Compliance Test de Forehand y McMahon (1981). se ha utilizado para registrar el
comportamiento desobediente del niño en el contexto clínico. En una situación controlada se anima a los padres para que interactúen con su hijo, implicándose en tareas de juego o educativas. Por ejemplo se les pide a los padres que indiquen a su hijo que ordene la habitación después de jugar, la forma en cómo los padres dirijan sus peticiones serán interpretados de acuerdo a los patrones típicos de interacción (Matson y Beck, 1981; citado en Valero, 1997). En este contexto se procede a registrar el número de instrucciones y el cumplimiento de las mismas, la aparición o no de consecuencias, las habilidades de los padres para manejar al niño, etc.
.
7.
Screen for Child
Anxiety-Related Emotional Disorders
y Cuestionario de Ansiedad por
Separación en la Infancia
En el capítulo anterior se han mencionado y descrito una serie de instrumentos que se utilizan para explorar y evaluar a la población infanto-juvenil.
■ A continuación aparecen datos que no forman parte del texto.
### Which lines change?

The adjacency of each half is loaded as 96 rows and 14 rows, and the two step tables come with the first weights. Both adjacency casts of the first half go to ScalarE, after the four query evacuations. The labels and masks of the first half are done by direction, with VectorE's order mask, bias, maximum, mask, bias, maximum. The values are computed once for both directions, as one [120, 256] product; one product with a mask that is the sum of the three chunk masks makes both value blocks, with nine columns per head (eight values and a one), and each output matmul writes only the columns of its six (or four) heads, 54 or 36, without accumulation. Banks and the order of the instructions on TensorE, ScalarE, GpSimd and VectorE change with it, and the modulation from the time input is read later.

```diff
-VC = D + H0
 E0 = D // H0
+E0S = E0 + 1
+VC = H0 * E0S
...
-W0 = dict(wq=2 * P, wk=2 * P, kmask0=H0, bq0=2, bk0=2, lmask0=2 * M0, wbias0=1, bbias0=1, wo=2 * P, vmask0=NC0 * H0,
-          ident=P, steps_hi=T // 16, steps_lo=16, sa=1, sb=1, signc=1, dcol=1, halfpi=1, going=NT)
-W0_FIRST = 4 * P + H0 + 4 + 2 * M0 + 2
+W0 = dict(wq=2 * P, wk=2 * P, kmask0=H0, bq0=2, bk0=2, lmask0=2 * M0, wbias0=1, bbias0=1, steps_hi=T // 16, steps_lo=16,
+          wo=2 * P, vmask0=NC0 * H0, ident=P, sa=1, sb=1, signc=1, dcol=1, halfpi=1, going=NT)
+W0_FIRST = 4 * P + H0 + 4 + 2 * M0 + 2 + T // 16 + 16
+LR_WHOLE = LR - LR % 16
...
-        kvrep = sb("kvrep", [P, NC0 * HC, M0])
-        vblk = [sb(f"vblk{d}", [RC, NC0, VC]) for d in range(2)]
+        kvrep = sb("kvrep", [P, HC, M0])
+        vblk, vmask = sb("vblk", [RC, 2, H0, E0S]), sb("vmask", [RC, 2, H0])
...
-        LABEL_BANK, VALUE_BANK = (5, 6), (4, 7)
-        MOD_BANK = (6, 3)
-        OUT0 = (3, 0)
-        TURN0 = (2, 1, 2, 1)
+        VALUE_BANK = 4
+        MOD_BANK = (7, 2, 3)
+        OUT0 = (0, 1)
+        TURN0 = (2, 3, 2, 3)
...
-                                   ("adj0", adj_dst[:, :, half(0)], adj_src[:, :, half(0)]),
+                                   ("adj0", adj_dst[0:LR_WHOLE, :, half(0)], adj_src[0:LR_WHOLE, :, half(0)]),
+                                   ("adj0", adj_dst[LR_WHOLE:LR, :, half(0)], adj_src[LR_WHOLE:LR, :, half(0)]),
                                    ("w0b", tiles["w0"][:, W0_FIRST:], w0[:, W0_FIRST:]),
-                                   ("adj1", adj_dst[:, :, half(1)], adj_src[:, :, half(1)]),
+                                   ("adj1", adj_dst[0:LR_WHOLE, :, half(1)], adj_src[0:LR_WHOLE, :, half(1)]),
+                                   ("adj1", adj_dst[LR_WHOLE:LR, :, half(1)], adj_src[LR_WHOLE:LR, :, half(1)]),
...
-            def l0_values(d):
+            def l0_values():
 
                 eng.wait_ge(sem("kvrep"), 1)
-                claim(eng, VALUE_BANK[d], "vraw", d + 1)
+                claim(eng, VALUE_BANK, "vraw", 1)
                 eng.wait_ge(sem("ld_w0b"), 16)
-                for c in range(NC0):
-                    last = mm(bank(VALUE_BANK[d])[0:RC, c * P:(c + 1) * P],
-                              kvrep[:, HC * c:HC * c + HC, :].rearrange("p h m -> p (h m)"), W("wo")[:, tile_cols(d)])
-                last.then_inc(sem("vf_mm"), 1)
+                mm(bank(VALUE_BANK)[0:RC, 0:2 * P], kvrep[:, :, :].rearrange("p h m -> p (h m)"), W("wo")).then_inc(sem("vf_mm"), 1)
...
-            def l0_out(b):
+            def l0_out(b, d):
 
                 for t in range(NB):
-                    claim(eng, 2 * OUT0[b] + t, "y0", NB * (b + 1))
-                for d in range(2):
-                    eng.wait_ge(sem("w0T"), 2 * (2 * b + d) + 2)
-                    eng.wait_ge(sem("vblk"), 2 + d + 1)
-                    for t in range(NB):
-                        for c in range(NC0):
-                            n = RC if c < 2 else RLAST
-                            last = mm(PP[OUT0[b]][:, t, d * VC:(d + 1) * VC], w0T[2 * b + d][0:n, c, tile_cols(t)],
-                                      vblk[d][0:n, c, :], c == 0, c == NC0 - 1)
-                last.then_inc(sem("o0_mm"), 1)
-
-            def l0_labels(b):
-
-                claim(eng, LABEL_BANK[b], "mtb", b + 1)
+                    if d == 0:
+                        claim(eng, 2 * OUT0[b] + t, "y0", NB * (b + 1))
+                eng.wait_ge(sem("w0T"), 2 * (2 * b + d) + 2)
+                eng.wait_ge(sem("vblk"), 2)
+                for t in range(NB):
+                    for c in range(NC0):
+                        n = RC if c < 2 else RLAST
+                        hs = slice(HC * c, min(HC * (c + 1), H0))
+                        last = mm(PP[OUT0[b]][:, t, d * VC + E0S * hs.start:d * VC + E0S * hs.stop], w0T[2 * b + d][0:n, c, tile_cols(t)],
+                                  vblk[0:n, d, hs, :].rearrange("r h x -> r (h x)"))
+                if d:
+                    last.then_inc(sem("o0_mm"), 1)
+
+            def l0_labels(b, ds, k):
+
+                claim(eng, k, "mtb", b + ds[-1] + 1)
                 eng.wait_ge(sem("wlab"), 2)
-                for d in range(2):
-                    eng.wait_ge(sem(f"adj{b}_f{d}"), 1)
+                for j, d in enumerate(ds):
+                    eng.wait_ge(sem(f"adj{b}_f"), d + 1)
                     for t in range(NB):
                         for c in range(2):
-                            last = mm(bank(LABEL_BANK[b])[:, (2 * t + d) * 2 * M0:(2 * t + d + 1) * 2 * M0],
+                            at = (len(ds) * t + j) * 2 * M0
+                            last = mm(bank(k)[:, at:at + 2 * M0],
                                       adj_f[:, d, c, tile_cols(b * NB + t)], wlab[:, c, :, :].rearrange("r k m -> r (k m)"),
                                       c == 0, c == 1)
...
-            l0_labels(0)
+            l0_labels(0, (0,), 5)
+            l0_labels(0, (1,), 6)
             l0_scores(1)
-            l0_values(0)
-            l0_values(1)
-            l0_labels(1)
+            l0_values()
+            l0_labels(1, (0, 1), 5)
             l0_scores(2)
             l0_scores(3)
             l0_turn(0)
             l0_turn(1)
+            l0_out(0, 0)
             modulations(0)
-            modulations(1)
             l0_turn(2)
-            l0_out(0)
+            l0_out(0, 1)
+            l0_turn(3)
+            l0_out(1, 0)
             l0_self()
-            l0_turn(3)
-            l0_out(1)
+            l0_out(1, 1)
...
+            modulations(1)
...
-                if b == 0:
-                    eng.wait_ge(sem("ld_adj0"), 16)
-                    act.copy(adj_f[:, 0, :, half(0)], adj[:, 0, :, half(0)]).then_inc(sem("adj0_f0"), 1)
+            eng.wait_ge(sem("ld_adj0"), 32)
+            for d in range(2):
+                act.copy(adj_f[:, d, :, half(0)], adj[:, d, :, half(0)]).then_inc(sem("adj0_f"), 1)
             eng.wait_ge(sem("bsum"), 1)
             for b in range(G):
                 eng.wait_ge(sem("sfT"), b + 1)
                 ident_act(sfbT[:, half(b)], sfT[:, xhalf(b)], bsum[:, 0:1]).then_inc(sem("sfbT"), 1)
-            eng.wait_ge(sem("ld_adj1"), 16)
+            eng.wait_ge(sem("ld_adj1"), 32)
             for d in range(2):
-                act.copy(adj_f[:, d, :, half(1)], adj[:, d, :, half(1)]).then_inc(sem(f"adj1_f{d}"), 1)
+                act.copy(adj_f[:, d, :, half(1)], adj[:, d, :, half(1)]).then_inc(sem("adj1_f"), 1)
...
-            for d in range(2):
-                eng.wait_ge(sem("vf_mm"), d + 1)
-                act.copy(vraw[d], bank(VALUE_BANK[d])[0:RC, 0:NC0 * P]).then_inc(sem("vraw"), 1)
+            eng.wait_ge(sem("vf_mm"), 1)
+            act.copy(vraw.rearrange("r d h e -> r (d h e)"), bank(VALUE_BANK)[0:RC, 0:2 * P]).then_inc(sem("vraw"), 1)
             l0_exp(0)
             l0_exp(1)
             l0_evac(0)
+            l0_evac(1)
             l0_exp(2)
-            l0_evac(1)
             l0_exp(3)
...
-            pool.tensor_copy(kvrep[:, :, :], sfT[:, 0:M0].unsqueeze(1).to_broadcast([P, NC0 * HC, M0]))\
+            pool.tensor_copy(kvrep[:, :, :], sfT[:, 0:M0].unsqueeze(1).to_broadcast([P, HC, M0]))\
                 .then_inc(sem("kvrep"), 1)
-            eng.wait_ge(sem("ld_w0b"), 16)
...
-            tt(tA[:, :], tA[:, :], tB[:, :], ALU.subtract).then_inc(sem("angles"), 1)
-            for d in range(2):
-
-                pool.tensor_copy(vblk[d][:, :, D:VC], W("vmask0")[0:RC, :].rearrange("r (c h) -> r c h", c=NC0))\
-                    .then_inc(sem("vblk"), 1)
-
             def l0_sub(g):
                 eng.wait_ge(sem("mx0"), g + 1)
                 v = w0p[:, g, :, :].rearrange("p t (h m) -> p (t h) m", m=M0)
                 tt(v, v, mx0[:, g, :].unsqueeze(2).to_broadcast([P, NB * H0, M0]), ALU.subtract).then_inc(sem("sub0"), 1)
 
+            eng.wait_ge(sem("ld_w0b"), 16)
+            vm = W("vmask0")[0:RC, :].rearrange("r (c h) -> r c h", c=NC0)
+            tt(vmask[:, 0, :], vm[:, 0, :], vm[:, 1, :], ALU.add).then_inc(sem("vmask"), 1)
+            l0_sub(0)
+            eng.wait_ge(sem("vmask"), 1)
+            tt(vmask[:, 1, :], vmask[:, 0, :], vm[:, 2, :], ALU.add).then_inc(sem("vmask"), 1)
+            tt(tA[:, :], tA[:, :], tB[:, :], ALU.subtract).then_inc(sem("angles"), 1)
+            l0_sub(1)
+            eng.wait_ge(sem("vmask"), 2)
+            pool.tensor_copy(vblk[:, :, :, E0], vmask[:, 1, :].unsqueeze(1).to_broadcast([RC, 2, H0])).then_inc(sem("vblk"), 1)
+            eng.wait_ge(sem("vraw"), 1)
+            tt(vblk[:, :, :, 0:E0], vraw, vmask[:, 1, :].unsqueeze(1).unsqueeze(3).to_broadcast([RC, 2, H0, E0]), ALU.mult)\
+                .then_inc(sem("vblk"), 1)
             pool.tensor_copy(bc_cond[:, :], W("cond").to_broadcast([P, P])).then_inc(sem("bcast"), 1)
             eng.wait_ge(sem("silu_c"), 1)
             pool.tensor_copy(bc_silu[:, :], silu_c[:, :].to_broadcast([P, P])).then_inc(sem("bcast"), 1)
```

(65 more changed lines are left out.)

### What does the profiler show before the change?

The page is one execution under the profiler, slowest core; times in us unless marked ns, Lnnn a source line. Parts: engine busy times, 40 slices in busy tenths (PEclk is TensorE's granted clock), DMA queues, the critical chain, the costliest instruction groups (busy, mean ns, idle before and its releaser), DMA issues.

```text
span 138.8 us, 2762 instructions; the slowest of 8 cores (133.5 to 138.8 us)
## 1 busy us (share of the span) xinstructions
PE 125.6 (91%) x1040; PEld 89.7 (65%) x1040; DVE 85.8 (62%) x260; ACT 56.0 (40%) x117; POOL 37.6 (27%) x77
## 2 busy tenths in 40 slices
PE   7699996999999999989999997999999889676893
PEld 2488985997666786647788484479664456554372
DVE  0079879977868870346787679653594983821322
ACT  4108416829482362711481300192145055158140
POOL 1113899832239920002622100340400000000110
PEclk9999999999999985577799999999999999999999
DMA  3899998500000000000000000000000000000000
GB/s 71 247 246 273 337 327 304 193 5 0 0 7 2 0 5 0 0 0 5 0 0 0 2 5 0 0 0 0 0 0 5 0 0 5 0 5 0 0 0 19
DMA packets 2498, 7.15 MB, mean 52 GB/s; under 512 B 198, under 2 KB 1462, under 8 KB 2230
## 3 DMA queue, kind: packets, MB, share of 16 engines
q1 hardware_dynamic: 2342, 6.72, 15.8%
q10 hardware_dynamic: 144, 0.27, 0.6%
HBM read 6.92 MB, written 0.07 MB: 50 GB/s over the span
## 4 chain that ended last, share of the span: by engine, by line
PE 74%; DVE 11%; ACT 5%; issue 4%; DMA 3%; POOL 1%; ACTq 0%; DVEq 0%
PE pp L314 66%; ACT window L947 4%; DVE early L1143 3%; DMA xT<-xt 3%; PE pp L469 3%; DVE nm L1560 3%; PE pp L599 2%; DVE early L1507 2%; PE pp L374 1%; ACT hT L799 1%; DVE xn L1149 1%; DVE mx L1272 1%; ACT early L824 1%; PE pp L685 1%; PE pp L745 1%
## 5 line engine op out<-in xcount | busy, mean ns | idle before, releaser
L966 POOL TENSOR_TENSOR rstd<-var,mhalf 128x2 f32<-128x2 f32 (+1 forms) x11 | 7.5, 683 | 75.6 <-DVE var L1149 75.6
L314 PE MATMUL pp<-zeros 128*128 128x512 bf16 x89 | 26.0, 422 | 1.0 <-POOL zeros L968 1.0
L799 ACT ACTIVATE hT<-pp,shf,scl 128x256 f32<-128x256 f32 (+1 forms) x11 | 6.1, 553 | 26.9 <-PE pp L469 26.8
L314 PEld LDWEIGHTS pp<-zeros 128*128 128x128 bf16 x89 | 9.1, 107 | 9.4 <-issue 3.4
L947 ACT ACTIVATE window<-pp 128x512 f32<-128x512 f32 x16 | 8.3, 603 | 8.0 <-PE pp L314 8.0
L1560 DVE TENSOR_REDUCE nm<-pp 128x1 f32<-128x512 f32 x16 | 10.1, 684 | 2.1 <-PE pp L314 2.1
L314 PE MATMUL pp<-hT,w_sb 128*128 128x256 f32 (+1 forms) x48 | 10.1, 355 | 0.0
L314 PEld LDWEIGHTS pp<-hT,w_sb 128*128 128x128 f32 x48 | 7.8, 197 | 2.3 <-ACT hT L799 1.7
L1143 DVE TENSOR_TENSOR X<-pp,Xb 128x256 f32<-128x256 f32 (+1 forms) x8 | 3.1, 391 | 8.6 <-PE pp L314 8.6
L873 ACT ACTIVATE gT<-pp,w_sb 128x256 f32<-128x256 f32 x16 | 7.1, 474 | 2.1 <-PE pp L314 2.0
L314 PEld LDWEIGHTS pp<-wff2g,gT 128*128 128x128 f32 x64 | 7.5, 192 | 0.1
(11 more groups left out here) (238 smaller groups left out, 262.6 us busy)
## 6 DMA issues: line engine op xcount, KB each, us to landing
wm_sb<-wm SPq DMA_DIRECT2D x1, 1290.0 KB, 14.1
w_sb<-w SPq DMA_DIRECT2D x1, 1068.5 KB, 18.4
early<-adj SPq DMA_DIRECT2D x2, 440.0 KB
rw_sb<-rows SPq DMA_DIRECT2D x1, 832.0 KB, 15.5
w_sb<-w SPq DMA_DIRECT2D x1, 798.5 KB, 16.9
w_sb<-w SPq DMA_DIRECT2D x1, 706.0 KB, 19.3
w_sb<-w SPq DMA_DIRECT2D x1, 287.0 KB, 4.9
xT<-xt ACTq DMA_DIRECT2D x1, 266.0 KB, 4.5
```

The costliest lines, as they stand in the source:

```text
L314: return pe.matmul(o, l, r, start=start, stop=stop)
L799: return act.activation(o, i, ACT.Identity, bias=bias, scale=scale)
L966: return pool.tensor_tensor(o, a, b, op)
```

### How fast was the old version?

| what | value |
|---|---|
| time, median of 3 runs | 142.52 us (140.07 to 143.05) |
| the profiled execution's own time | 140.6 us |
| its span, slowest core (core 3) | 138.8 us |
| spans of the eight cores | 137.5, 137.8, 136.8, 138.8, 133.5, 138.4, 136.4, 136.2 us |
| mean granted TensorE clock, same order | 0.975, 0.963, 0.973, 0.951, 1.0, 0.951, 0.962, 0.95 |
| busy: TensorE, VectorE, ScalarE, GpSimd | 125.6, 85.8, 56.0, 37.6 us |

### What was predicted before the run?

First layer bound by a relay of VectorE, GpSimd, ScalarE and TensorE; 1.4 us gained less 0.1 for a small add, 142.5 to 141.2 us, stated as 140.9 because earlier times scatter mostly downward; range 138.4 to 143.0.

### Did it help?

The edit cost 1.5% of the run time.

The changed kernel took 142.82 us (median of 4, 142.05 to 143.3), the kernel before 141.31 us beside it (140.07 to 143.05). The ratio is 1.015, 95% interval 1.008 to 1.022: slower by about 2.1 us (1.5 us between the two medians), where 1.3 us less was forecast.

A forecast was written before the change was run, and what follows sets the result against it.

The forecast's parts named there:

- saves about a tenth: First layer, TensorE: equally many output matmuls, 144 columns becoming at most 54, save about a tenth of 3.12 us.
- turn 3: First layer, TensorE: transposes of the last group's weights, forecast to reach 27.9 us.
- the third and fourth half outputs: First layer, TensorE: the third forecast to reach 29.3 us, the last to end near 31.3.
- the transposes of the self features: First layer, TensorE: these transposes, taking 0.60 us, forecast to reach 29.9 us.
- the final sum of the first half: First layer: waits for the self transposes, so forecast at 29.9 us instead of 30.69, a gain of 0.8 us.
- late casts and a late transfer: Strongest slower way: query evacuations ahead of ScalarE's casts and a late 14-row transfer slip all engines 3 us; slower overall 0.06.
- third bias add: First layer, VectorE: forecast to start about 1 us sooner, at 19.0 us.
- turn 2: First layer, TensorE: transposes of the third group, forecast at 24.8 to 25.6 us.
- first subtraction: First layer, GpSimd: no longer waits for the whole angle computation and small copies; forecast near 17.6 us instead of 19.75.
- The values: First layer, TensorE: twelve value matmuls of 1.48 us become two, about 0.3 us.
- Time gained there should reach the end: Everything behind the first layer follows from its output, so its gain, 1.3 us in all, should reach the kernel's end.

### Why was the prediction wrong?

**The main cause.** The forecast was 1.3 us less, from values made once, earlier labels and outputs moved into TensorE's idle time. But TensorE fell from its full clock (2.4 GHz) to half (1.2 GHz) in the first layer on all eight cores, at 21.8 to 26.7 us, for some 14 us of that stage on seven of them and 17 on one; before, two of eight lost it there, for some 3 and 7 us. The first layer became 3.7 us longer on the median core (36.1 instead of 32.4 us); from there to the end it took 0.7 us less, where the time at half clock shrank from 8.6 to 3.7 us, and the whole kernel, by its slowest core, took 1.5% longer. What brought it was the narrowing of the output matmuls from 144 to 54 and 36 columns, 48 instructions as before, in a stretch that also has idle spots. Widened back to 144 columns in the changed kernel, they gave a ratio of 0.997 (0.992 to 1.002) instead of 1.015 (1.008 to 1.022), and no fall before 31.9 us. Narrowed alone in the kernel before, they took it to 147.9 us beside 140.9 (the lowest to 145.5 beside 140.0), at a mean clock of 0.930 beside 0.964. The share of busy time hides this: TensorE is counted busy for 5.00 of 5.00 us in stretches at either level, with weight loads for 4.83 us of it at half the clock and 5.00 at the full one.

Sin embargo varios investigadores concuerdan en señala que sigue existiendo una carencia de instrumentos de autoinforme validados y de calidad que permitan evaluar los diferentes síntomas de los trastornos interiorizados (ansiedad y depresión) de acuerdo con los criterios DSM-IV, que a su vez generen diagnósticos diferenciales dados los altos índices de comorbilidad que éstos presentan.